História A Guilda - O último Uchiha II - Capítulo 13


Escrita por: e UserVegetta2121

Postado
Categorias Naruto
Personagens Personagens Originais
Tags Amor, Byakugan, Drama, Hyuuga, Naruto, Ódio, Revelaçao, Uchiha, Vingança
Visualizações 8
Palavras 1.373
Terminada Não
NÃO RECOMENDADO PARA MENORES DE 12 ANOS
Gêneros: Ação, Aventura, Romance e Novela, Violência
Avisos: Linguagem Imprópria, Mutilação, Suicídio, Tortura, Violência
Aviso legal
Alguns dos personagens encontrados nesta história e/ou universo não me pertencem, mas são de propriedade intelectual de seus respectivos autores. Os eventuais personagens originais desta história são de minha propriedade intelectual. História sem fins lucrativos criada de fã e para fã sem comprometer a obra original.

Notas do Autor


Pelo título, as coisas não vão acabar muito bem... Hihihi

Boa Viagem!! B)

Capítulo 13 - III - Eu vou te matar, Hyuuga!!

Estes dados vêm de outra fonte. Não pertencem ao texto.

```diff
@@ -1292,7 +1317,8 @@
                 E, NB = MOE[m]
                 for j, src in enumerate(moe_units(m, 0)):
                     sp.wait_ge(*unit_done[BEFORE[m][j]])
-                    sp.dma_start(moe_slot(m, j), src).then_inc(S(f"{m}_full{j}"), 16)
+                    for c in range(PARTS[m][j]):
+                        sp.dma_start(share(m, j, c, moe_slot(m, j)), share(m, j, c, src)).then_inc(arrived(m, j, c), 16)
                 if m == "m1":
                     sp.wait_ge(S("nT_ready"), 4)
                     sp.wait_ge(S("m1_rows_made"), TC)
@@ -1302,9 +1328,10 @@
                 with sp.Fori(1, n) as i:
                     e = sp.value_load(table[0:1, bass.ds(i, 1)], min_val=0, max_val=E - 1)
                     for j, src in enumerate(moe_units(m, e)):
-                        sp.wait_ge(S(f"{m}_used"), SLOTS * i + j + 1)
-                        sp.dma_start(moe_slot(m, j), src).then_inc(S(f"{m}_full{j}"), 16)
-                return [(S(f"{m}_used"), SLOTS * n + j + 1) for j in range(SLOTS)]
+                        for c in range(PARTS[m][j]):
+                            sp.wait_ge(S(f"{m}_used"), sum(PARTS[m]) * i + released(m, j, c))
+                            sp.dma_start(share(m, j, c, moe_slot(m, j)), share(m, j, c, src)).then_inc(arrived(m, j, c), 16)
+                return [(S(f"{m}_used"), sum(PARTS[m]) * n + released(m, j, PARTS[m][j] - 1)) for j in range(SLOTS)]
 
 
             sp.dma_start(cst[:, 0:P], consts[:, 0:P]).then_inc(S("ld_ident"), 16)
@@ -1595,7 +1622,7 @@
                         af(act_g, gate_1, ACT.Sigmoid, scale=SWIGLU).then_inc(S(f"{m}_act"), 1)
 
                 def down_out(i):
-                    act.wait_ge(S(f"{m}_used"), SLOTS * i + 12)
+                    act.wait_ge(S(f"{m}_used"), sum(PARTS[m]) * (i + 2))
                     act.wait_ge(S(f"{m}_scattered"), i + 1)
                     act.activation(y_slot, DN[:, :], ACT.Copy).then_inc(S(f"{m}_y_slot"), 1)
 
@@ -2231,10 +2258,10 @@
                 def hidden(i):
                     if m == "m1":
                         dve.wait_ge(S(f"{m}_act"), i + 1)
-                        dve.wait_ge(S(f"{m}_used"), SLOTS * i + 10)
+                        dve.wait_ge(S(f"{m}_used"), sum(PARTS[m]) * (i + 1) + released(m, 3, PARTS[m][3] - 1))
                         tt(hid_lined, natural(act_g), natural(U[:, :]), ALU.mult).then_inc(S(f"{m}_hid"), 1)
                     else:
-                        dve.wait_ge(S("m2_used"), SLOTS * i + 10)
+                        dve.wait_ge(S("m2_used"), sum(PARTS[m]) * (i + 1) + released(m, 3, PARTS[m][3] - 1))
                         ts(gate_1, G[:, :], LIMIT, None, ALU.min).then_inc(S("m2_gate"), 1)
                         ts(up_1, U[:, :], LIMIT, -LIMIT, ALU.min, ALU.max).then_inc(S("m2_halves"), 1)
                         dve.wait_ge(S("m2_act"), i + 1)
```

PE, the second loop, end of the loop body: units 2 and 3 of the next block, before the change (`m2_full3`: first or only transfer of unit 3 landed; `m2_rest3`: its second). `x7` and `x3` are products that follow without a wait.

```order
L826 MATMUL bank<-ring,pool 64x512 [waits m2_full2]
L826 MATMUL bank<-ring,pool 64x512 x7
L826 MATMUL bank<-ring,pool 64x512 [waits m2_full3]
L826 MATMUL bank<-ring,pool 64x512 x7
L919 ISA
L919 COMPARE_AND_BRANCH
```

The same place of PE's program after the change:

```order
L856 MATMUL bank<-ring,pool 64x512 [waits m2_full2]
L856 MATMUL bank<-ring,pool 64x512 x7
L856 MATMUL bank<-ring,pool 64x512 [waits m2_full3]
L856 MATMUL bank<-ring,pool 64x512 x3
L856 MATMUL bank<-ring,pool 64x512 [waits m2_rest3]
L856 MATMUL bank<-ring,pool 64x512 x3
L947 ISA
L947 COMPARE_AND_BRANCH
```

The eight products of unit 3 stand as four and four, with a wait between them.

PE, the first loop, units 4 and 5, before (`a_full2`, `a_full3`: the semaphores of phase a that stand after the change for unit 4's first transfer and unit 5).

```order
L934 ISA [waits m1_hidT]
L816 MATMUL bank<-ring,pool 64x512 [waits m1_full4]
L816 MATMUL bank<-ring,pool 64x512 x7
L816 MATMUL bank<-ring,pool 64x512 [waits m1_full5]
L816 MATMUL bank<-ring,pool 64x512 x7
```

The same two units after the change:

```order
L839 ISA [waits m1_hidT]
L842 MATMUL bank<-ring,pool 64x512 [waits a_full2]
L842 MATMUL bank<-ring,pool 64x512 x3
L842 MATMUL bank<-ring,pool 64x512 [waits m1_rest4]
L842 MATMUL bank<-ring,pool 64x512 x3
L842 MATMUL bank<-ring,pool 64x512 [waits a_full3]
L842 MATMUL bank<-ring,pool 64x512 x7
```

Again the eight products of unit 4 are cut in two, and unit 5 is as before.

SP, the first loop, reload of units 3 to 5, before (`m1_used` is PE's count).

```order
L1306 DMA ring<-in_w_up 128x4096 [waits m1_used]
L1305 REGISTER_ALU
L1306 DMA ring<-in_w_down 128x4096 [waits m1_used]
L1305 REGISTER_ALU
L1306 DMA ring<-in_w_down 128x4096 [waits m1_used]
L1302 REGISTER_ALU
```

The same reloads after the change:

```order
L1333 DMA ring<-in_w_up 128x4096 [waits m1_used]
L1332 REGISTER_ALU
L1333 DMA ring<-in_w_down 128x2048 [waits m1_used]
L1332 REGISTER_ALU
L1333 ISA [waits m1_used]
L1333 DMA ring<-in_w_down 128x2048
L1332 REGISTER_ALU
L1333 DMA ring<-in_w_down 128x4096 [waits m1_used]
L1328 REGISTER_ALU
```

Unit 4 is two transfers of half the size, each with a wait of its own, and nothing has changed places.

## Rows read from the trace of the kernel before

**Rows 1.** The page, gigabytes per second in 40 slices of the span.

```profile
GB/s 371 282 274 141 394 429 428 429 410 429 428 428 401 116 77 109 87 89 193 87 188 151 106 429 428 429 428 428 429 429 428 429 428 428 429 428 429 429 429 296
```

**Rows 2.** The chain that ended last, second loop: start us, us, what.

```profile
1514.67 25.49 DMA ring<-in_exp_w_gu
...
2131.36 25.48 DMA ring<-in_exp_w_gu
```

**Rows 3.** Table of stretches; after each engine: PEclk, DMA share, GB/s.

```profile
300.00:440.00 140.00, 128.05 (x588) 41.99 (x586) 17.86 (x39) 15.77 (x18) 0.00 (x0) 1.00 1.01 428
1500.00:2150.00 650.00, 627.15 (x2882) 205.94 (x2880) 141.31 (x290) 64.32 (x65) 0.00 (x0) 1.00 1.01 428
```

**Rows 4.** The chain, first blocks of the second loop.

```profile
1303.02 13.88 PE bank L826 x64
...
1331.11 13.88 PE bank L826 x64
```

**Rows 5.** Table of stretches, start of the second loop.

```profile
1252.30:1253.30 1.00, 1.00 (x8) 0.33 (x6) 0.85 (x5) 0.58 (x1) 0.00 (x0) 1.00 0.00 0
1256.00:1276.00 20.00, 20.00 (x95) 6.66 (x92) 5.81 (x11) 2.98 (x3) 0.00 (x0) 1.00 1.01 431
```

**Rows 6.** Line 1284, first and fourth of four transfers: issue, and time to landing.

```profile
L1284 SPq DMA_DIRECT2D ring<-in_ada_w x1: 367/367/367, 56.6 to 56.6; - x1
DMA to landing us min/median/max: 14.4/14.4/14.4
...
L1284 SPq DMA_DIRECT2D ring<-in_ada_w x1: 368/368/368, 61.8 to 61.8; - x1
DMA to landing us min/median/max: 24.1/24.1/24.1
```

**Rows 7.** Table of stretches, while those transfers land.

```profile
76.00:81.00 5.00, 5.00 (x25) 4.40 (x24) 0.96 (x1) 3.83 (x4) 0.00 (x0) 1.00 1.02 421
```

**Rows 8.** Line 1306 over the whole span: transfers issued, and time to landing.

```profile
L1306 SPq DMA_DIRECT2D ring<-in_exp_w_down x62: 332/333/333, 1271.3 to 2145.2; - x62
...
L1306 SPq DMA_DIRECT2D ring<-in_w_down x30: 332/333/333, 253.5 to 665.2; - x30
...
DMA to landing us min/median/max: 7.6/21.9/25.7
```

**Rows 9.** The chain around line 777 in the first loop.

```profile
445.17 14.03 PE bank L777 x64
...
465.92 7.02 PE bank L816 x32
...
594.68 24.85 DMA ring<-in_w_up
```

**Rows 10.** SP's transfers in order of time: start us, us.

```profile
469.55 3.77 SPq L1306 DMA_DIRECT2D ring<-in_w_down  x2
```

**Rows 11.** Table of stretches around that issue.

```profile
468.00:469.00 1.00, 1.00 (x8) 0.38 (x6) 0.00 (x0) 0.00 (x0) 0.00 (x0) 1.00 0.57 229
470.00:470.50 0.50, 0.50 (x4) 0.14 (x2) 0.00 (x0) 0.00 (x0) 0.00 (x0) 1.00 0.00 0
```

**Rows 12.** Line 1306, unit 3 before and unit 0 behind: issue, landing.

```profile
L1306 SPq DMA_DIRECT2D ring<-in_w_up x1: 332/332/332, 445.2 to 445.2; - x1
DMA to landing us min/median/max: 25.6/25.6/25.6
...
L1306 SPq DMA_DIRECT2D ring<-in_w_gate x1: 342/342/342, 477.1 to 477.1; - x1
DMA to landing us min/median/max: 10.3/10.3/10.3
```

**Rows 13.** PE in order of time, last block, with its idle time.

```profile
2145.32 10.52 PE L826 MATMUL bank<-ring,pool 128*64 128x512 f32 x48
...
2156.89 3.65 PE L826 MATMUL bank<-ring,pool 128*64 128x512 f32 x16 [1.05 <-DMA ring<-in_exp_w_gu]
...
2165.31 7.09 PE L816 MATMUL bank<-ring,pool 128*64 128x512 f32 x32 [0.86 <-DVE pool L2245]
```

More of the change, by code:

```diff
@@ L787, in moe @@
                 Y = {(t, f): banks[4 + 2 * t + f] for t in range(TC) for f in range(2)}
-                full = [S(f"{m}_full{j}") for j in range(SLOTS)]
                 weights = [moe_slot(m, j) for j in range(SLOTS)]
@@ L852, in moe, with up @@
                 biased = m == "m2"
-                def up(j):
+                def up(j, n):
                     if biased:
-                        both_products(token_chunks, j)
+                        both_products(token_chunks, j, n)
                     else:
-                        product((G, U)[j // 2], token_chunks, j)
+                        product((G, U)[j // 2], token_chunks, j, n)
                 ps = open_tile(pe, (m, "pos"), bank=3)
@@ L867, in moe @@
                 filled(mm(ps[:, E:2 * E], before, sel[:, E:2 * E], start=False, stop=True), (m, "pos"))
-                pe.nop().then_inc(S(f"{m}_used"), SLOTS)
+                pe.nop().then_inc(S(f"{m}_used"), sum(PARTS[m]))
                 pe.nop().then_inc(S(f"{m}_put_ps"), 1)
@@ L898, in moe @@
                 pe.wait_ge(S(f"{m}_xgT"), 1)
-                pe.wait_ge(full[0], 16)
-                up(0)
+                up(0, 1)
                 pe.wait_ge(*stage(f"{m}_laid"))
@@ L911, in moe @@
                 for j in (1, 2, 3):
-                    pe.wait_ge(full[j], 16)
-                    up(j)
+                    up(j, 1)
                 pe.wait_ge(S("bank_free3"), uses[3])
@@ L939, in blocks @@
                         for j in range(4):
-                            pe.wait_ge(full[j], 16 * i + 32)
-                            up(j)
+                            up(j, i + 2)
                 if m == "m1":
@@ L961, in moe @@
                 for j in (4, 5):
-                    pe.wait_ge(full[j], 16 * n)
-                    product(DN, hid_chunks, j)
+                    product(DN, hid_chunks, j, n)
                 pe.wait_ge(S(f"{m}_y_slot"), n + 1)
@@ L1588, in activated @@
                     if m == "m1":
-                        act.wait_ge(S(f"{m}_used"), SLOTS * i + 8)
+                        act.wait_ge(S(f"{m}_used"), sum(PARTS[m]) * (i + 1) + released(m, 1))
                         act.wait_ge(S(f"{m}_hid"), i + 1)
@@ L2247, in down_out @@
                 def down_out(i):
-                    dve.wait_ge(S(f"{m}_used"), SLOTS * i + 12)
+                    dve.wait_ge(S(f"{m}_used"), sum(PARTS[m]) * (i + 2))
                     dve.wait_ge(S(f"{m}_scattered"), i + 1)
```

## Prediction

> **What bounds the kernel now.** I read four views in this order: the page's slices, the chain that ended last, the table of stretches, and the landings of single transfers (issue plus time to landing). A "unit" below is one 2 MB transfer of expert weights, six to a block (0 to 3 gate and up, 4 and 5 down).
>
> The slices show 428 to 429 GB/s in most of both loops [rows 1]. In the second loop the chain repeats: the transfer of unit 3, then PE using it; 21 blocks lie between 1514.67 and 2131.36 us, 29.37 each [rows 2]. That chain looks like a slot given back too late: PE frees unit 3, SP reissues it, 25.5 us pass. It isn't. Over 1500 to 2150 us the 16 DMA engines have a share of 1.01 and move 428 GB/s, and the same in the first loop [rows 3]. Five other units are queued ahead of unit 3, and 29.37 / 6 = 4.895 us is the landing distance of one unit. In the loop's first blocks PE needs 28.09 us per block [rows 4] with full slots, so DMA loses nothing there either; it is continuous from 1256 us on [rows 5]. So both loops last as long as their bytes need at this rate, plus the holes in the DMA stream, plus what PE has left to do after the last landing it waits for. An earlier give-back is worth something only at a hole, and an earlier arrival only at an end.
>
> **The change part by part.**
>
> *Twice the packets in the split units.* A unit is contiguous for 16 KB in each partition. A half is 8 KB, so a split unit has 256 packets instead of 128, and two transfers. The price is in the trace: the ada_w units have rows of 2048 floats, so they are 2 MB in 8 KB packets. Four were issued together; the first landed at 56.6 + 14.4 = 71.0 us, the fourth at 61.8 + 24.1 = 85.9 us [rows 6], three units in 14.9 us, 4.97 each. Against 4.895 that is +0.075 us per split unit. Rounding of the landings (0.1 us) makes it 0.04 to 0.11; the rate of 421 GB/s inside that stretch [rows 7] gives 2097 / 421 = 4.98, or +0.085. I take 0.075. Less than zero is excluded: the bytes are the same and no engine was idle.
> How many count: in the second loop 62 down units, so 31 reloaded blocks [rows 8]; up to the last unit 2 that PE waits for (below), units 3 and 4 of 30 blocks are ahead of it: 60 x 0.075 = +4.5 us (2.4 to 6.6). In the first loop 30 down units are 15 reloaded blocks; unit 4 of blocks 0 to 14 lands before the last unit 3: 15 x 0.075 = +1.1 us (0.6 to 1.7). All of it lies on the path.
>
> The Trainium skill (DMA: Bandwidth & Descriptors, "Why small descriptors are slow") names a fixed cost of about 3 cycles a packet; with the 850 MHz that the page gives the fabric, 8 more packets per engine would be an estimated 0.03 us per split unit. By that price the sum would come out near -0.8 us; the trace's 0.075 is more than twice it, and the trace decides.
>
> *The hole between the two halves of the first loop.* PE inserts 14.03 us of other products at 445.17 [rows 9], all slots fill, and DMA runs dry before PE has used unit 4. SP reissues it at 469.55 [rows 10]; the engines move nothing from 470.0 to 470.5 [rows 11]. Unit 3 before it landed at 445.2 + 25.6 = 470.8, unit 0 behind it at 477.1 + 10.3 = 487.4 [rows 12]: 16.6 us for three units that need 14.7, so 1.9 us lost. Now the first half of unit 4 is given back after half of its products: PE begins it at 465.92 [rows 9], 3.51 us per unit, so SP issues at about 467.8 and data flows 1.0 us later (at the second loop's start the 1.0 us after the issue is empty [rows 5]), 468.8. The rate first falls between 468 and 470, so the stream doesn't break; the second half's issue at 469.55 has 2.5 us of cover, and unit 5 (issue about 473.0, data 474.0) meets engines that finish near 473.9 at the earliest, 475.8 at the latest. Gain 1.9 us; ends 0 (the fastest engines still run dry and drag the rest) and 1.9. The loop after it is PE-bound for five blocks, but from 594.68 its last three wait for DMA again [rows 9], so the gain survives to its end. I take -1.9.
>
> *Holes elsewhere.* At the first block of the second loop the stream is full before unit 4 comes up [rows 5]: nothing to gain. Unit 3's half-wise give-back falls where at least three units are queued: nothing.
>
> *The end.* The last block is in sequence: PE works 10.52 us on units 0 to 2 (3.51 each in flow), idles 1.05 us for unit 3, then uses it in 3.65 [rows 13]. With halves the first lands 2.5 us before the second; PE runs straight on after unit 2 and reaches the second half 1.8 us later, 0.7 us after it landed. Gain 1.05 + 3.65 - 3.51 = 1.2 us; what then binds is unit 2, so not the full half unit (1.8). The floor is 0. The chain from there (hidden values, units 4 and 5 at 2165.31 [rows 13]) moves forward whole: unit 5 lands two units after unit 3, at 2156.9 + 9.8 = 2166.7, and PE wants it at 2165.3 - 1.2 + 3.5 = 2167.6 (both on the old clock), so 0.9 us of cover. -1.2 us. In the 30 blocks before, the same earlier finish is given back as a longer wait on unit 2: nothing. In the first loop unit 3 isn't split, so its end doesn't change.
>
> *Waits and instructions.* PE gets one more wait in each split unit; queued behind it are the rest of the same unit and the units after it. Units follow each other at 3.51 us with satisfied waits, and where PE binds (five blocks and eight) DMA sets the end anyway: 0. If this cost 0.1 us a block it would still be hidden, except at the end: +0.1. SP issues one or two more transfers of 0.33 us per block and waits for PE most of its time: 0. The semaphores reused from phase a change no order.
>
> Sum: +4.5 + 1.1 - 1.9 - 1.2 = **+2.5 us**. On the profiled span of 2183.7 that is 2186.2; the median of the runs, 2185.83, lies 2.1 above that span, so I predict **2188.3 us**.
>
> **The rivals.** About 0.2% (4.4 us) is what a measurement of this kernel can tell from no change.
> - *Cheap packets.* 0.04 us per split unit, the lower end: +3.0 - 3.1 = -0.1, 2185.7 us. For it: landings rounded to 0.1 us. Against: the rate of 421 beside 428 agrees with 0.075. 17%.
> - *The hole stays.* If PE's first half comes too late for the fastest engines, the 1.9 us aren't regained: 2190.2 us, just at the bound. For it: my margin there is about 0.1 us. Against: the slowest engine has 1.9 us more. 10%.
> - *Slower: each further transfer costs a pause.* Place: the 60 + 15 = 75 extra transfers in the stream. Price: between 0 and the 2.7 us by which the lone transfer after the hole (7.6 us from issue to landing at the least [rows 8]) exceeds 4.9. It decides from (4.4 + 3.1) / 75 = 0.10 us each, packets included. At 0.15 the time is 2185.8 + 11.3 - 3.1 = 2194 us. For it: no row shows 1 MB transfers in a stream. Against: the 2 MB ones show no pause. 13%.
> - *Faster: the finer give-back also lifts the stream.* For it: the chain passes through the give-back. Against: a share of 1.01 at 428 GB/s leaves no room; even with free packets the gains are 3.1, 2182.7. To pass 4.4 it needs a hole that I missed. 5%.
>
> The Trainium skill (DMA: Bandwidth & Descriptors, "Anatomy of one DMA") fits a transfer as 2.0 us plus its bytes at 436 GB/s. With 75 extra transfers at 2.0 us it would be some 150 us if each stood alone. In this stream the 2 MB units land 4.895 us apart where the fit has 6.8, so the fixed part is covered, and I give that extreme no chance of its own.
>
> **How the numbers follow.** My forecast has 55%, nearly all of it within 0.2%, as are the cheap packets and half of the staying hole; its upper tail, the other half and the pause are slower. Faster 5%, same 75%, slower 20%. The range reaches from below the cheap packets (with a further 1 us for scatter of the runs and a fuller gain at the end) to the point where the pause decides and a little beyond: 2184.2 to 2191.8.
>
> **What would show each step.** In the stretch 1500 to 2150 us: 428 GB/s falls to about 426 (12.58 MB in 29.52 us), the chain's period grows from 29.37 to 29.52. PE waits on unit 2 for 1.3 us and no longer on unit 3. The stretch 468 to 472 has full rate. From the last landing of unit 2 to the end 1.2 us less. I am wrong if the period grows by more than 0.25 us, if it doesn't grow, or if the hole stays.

No meio das trocas de golpes formidáveis, Daisuke resolve lançar um Genjutsu contra Kinai, sem saber que o Byakugan também era um dojutsu capaz de quebrar esse tipo de jutsu muito facilmente. Kinai usou esse deslize ao seu favor, acertando quatro outros pontos de chakra do Daisuke que cai no chão automaticamente. Talvez ela devesse aproveitar o desleixo do garoto pra acabar de vez com tudo, mas preferiu não atacar.
  

Ele já estava irritado demais e o sharingan já deveria ter usado uma boa parte do seu chakra, fora o genjutsu desnecessário.



– Finalmente… – Yue suspirou. – Já era hora dessa luta acabar.

– Droga. – Daisuke não podia vacilar, não agora que já fez tanto! Ele deveria provar para todo mundo que era mais forte do que eles imaginavam! Ele deveria mostrar para todo mundo que ninguém ousaria enfrentá-lo naquele lugar! Ele era o maior ninja ali, e ele tinha que provar!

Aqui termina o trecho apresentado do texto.